(Extracted records)
################

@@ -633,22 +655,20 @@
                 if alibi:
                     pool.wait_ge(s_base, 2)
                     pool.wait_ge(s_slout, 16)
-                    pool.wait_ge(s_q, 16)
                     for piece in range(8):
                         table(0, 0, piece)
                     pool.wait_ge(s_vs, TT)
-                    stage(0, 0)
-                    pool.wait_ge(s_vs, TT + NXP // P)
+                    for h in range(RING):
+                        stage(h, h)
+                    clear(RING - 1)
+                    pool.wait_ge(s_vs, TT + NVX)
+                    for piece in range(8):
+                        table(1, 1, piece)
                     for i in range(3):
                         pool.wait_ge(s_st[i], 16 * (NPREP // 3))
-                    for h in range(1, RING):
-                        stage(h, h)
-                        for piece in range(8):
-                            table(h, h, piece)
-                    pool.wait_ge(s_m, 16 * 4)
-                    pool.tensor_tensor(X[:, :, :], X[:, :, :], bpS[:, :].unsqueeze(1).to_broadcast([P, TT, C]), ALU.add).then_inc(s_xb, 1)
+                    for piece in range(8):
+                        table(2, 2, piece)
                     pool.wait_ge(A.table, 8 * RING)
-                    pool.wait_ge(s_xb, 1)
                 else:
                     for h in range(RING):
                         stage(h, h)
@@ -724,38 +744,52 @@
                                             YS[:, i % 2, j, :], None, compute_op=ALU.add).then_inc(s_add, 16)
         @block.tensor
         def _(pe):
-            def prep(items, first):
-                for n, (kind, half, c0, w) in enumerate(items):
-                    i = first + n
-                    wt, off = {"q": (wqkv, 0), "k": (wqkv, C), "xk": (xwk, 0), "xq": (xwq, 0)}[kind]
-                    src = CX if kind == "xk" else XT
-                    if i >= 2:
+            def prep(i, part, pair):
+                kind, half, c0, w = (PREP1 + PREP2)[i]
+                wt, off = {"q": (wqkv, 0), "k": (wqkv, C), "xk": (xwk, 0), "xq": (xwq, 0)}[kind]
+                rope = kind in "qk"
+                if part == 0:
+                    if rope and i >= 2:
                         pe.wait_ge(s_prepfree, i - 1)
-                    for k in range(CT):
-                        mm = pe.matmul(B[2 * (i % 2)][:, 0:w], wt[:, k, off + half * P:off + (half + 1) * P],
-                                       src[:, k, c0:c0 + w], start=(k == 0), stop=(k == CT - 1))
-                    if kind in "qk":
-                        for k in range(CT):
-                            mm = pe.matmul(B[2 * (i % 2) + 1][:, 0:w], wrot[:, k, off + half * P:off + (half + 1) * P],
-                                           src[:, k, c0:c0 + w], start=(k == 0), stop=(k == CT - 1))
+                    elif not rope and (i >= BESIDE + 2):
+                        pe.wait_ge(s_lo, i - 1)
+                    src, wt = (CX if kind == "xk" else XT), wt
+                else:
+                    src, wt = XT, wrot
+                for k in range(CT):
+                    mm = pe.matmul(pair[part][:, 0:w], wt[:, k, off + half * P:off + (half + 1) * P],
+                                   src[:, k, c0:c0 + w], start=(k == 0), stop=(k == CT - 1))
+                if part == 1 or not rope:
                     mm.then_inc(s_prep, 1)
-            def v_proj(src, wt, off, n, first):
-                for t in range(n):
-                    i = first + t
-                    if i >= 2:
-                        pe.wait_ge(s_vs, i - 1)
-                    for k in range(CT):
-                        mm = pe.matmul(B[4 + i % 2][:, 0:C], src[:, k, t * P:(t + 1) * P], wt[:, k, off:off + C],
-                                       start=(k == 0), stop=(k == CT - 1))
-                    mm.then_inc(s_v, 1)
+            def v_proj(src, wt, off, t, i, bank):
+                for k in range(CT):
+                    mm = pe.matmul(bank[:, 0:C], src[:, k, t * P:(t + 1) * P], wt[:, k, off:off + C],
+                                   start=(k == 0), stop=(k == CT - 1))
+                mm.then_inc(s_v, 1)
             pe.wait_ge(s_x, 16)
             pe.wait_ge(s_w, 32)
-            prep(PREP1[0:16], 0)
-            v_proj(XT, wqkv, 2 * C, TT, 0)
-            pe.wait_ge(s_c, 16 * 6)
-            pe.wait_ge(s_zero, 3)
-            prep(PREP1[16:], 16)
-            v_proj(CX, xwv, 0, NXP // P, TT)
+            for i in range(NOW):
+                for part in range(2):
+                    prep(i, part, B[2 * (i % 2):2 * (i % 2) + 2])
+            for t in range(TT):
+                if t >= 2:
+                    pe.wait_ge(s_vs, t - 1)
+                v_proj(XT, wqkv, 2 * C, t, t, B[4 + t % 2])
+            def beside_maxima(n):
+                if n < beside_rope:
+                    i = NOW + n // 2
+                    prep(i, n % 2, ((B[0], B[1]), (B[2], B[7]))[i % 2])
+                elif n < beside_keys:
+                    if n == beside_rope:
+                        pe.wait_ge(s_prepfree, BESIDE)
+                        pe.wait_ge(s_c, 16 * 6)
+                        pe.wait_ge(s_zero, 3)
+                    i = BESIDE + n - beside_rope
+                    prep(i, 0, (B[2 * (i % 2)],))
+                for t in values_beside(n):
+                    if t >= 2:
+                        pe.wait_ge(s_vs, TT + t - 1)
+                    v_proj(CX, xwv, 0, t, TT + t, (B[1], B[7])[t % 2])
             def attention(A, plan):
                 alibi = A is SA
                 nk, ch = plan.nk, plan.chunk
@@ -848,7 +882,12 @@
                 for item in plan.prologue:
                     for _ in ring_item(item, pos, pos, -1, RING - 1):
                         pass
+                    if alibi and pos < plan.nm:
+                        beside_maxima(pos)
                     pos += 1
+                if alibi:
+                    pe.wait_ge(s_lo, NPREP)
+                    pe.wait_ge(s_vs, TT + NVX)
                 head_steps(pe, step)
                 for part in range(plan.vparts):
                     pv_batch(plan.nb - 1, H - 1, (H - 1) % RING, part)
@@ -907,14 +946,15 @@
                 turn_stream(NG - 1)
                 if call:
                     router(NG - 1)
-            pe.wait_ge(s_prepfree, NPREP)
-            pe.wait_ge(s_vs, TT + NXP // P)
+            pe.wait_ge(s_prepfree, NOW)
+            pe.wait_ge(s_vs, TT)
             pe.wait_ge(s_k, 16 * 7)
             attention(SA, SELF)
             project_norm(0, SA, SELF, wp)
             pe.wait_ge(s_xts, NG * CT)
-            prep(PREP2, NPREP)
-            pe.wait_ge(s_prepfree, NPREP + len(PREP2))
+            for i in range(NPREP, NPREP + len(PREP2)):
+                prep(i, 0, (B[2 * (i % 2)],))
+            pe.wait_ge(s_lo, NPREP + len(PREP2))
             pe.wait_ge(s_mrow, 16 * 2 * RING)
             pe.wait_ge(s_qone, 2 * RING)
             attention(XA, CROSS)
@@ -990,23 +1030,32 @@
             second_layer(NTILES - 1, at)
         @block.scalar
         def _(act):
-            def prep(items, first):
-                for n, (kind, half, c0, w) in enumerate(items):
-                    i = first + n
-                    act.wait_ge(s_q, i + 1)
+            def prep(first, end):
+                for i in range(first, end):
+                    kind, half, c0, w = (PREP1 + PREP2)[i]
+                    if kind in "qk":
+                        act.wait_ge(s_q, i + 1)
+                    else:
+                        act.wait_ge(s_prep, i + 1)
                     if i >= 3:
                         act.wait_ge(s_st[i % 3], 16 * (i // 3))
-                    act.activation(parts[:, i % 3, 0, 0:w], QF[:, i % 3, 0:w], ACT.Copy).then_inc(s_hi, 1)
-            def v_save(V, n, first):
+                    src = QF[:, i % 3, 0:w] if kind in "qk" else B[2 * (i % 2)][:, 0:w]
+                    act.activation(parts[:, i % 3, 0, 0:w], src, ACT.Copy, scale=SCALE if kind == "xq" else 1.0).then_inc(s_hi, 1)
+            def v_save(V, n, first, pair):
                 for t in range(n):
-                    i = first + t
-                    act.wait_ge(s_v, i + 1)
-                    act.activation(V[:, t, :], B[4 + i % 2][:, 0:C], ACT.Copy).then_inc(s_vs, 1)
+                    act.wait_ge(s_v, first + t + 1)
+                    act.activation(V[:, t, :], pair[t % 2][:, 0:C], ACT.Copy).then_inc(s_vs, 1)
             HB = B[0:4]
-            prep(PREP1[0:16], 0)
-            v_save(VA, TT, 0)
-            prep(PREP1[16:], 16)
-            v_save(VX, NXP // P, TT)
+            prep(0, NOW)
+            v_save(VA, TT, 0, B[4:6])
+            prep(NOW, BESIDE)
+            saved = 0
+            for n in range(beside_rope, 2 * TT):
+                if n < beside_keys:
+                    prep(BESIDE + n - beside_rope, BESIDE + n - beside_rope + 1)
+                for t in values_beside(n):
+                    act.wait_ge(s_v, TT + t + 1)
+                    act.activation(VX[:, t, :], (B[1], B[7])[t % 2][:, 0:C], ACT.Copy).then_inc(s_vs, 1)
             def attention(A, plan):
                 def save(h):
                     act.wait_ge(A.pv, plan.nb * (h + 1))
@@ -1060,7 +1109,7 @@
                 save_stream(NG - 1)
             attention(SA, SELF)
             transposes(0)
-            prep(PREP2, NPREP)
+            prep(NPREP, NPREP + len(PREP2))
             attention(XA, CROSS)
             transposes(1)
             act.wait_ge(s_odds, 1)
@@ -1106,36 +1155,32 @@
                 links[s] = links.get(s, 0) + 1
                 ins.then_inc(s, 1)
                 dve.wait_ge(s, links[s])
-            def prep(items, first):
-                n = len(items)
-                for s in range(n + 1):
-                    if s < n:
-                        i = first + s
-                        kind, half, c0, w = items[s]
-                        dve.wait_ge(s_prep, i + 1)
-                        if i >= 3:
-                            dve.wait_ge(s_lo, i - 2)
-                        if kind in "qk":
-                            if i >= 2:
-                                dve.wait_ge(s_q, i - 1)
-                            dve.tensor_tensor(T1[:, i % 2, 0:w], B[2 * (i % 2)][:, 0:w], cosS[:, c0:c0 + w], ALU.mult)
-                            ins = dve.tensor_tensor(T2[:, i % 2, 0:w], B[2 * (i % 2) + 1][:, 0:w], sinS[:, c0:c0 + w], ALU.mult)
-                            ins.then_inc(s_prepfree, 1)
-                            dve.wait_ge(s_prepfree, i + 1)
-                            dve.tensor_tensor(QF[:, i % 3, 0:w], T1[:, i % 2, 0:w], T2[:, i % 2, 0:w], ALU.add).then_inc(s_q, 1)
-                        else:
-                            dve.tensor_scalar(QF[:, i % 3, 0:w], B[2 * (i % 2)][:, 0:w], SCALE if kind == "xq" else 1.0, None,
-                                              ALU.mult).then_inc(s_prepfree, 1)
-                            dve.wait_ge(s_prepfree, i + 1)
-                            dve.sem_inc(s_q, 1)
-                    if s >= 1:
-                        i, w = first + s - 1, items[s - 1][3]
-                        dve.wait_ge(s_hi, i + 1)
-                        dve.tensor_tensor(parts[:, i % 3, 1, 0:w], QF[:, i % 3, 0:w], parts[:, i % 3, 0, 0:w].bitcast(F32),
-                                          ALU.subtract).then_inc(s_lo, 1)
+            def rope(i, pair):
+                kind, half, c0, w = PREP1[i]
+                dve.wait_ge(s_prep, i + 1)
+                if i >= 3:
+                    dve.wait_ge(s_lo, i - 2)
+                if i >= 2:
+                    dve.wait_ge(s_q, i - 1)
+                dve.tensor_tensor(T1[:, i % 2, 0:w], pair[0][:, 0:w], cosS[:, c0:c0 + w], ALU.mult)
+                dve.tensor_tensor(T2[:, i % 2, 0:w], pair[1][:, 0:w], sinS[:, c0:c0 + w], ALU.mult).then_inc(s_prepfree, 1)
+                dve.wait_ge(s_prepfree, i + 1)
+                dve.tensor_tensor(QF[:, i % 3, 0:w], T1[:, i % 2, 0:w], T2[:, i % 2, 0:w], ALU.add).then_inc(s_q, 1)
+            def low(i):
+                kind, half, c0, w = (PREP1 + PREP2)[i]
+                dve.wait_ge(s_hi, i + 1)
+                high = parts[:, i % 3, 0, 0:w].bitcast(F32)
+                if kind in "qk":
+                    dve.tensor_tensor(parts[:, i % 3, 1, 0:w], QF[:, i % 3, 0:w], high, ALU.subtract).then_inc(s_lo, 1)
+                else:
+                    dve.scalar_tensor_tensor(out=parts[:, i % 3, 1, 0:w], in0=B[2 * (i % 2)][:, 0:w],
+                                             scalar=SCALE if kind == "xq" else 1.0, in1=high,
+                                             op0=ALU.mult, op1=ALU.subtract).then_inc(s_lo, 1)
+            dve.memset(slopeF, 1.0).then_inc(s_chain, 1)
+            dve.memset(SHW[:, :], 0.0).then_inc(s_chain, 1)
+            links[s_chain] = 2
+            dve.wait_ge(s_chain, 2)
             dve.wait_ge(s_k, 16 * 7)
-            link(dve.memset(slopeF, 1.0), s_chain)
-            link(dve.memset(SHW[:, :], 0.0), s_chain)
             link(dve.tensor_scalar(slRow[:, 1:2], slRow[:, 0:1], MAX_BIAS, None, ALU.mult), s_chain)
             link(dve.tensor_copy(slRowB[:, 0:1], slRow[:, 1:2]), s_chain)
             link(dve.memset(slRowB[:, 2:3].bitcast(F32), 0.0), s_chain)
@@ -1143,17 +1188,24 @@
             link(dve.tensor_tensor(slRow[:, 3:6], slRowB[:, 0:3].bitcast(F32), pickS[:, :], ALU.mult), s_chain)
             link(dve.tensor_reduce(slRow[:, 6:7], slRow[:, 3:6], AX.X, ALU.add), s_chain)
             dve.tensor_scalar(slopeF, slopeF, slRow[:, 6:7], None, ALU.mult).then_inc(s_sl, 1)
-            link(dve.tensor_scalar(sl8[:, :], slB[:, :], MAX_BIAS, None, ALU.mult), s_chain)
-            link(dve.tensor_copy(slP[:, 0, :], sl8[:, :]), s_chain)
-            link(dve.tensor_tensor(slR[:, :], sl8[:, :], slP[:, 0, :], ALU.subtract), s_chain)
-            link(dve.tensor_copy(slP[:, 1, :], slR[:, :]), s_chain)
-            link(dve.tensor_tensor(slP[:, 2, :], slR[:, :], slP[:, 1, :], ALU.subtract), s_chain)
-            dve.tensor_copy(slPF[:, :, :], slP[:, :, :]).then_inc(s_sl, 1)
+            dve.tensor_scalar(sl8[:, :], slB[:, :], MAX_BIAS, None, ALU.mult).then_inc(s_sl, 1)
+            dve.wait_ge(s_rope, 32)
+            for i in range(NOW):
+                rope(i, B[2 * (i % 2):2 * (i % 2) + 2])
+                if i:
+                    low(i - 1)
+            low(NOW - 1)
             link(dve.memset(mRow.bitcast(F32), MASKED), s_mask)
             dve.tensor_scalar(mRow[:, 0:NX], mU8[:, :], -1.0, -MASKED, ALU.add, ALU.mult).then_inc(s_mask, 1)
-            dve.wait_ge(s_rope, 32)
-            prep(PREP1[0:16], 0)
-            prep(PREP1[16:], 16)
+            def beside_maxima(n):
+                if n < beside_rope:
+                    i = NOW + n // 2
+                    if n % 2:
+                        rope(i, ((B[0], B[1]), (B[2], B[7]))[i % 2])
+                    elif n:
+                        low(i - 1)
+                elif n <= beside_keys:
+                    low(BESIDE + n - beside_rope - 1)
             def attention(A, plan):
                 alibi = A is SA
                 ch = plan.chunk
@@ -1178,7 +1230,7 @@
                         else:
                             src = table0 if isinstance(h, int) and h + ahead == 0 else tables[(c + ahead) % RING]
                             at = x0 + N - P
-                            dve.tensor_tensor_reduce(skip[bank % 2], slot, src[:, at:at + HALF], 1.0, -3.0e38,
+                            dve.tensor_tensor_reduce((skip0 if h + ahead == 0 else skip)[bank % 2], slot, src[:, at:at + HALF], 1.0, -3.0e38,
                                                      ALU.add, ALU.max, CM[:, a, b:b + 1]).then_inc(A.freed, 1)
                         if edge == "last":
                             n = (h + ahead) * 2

################

WORK ORDER: Print, from the entries above, the line with "link(dve.memset(slopeF, 1.0), s_chain)", the line with "-1143,17 +1188,24 @@" and all lines between them, exactly and with nothing else.

SOLUTION TO THE PROBLEM:
-            link(dve.memset(slopeF, 1.0), s_chain)
-            link(dve.memset(SHW[:, :], 0.0), s_chain)
             link(dve.tensor_scalar(slRow[:, 1:2], slRow[:, 0:1], MAX_BIAS, None, ALU.mult), s_chain)
             link(dve.tensor_copy(slRowB[:, 0:1], slRow[:, 1:2]), s_chain)
             link(dve.memset(slRowB[:, 2:3].bitcast(F32), 0.0), s_chain)
@@ -1143,17 +1188,24 @@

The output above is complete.